Sick - or Infected?
for the week of 12/10/98
Many aquarists assume sickness and infection are all interchangeable terms and go on to treat every fish that has torn fins, cloudy eyes, or abnormal swimming behavior with antibiotics or other medicine. This course of action is often unsuccessful or even counter-productive.
"Sickness" is a rather broad term, simply used to state that something is affecting the fish's well-being. This could be a parasite, bacteria, or other infective agent, but it could also be a water quality or temperature problem, organ failure, or even the aggression of a tankmate. For example, a "sick" goldfish might be swimming at the top of the tank because...
- it has gill flukes
- it's gills have been damaged
- there are high ammonia or nitrite levels in the water
- there is little dissolved oxygen in the water
- the temperature is too high
- another fish chases it whenever it comes down
Adding medication might be of value in some of these situations, but would be useless or could even worsen the others.

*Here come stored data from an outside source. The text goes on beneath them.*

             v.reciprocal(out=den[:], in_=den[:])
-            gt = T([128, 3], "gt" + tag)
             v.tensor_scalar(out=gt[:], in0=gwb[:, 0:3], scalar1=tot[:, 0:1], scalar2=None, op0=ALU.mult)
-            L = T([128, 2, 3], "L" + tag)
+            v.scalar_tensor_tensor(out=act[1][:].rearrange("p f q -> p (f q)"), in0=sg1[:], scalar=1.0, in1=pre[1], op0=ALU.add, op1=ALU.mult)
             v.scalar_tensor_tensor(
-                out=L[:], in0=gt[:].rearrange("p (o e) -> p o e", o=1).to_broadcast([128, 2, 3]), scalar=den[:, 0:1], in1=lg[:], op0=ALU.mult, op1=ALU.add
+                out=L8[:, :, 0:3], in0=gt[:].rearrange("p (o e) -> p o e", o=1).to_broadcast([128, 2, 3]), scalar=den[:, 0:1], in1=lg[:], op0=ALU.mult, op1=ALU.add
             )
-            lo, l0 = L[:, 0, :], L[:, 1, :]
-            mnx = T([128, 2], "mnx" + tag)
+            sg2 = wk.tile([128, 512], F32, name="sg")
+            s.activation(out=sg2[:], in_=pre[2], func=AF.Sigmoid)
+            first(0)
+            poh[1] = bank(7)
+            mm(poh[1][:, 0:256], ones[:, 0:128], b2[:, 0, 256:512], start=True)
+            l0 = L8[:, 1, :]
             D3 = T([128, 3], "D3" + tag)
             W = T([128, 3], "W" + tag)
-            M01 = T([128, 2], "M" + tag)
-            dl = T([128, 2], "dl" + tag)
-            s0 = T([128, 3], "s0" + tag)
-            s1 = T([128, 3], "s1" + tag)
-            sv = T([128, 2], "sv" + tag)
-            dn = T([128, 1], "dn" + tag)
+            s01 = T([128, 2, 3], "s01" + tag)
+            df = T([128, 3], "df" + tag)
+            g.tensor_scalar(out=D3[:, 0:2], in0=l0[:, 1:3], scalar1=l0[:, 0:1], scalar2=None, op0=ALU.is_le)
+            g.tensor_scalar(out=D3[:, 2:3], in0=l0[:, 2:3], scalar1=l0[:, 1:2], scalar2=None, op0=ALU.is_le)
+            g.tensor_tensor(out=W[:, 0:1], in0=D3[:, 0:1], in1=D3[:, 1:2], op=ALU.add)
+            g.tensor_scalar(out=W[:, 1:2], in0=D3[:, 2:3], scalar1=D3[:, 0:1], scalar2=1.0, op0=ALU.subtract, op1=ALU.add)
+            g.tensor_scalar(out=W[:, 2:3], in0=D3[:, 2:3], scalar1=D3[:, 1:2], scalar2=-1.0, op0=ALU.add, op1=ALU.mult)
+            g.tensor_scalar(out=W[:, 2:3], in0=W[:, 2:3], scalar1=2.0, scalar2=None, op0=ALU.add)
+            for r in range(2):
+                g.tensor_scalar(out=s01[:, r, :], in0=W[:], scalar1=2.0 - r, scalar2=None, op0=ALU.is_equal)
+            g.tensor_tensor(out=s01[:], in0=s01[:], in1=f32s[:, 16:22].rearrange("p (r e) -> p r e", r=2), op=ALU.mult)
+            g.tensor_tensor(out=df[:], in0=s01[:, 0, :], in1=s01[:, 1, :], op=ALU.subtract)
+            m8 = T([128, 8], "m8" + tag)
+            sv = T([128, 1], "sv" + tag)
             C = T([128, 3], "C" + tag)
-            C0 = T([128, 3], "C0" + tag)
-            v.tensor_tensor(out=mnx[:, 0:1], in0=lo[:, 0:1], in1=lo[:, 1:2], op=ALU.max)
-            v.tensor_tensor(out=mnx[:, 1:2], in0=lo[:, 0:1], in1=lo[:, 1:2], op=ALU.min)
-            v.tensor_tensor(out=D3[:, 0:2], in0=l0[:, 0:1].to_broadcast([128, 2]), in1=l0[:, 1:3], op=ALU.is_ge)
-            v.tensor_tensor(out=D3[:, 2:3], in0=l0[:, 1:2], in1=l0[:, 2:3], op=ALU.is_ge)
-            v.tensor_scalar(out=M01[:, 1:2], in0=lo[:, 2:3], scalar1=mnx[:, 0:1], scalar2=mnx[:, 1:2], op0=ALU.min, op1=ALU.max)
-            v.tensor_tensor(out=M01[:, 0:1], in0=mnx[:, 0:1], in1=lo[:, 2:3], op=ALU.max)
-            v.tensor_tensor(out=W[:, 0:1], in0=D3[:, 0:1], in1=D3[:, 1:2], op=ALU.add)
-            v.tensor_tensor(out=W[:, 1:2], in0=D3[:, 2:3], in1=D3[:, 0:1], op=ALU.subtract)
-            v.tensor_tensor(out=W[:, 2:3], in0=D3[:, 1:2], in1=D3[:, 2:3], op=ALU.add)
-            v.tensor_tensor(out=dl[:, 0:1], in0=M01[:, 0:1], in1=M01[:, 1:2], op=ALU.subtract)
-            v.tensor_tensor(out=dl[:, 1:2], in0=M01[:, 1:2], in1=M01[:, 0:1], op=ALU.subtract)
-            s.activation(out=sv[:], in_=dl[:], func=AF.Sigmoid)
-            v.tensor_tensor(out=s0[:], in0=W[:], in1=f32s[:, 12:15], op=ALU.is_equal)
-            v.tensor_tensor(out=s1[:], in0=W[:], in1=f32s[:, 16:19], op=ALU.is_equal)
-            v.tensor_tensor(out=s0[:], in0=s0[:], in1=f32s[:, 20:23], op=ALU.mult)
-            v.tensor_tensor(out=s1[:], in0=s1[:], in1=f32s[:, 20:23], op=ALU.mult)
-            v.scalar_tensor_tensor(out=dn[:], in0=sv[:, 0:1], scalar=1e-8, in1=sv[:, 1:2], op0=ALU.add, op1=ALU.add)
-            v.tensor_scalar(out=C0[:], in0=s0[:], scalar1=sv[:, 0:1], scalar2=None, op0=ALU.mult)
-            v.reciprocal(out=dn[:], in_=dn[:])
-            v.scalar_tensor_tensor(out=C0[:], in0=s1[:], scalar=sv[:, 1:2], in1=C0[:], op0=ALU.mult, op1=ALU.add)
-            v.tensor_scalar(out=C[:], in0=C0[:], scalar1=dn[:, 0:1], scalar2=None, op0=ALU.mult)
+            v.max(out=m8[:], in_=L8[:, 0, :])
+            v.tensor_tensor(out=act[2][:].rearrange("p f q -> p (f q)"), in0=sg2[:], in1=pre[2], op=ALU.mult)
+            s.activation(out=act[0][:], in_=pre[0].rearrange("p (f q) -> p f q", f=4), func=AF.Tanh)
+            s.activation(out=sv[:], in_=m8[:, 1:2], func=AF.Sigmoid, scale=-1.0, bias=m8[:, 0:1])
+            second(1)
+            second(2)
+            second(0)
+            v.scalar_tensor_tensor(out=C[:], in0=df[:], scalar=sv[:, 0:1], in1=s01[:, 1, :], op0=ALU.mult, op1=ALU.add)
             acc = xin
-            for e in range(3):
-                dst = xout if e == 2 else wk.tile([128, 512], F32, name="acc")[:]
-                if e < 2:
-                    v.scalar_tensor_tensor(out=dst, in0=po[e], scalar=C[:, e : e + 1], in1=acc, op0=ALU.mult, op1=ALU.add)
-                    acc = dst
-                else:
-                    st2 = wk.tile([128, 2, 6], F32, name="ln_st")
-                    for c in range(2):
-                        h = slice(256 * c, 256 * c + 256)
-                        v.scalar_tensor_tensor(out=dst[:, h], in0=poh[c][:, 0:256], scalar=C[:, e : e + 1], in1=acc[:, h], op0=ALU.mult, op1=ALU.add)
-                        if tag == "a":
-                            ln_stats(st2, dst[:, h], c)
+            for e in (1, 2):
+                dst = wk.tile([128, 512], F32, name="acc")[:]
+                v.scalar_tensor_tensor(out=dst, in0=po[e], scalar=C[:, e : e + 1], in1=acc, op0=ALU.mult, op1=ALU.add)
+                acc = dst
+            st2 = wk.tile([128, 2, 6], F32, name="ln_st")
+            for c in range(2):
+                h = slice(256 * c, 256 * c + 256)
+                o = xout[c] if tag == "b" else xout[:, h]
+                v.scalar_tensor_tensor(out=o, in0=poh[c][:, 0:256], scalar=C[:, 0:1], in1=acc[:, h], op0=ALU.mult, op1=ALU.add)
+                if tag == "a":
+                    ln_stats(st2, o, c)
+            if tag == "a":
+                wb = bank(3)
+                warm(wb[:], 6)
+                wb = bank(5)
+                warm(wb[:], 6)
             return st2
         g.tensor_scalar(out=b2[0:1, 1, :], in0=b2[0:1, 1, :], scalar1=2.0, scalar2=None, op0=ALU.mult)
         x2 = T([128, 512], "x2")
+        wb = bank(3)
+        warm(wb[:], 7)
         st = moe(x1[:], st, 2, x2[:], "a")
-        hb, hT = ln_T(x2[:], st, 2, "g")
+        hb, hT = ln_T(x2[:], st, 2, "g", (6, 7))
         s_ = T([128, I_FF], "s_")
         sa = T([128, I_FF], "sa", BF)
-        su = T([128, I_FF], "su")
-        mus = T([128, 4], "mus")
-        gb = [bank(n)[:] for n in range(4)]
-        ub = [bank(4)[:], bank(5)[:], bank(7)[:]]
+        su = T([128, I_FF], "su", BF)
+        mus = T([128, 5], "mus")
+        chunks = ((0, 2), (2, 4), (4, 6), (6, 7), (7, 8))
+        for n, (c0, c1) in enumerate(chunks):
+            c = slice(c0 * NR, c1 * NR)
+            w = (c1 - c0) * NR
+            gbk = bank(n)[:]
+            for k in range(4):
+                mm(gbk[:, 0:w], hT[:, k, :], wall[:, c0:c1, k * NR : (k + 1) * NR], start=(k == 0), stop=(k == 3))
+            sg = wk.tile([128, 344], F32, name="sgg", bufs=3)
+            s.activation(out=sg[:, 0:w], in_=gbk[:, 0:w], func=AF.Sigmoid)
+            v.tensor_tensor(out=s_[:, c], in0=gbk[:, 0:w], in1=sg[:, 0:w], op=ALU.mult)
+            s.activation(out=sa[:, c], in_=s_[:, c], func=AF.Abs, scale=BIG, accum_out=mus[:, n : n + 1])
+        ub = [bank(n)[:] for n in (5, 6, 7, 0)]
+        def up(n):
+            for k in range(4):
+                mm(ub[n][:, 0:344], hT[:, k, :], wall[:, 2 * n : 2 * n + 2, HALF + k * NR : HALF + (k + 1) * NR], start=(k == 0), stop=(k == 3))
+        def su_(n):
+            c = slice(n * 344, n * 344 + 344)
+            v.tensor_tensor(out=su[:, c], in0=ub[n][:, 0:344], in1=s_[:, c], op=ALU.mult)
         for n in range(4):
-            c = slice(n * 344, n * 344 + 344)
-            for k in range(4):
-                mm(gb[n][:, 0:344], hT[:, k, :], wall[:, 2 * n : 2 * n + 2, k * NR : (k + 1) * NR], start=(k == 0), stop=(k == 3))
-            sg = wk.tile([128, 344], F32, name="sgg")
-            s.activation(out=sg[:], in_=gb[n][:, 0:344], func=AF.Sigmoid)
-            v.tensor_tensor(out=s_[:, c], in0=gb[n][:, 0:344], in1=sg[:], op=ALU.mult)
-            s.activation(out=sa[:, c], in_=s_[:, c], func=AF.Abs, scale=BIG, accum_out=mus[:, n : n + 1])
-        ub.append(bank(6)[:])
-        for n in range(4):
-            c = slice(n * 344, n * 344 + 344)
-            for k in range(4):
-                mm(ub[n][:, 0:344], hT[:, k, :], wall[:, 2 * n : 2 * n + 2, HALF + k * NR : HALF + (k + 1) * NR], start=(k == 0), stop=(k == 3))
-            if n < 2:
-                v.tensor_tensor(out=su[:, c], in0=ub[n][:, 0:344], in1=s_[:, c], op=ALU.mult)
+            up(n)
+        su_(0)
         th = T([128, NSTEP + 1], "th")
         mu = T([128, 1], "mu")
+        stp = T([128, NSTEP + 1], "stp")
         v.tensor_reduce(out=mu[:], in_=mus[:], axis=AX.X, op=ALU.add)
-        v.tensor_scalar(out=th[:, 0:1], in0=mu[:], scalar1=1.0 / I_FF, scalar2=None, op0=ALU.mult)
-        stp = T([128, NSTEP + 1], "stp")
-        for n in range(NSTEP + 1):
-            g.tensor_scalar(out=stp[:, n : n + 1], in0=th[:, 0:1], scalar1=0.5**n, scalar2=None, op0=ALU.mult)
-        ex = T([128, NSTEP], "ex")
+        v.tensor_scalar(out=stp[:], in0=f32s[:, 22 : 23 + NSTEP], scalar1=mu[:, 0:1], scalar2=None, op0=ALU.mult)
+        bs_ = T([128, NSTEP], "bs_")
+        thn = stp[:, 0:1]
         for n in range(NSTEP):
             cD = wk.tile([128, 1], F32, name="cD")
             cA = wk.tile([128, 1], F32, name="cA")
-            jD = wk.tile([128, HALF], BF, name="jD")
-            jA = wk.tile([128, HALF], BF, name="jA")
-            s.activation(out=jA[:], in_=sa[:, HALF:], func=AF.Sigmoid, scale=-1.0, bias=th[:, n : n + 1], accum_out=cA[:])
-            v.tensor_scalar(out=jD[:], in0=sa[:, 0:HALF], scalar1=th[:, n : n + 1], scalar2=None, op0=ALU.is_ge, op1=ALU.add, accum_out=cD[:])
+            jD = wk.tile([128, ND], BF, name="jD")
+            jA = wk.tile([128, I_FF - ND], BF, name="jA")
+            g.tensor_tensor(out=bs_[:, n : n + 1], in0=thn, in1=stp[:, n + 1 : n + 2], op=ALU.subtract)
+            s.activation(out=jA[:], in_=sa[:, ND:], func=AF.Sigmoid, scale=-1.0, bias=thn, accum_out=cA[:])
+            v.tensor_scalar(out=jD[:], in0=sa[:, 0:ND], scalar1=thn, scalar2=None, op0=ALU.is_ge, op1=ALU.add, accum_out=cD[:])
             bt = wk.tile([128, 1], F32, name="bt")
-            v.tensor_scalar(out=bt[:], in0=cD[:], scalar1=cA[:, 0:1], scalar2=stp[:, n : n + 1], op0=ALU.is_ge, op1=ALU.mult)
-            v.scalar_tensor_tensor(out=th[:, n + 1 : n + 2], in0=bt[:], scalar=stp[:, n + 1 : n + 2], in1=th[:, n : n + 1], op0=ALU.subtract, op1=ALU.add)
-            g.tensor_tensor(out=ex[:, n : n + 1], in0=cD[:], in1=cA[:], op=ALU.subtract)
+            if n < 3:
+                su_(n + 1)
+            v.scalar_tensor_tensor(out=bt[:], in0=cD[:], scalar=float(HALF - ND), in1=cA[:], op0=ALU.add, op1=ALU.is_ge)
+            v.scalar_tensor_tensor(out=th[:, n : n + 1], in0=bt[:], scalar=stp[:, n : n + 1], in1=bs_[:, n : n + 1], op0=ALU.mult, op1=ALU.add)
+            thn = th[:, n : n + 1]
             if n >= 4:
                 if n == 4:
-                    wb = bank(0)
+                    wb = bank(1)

Infection is a much more precise term, referring to sickness that is caused by parasites, bacteria or some other organism that has taken up residence in or on the fish. Of the above six examples, only the first (gill flukes) is an example of an infection. Other examples are:
- White Spot Disease (Ich)
- Bacterial Fin Rot (Columnaris)
- White Cotton Disease (True Fungus)
- Viral Cauliflower Disease (Lymphocystus)
Medication would very likely help a fish with any of the first three infections (viral infections are virtually untreatable), but even then, care must be taken that the medication match the type of disease involved. All four of the above might be commonly described as "white spots" on the fish, even though they are caused by parasites, bacteria, fungus and virus respectively.
"Tip of the week" appeared regularly in 1999 and 2000.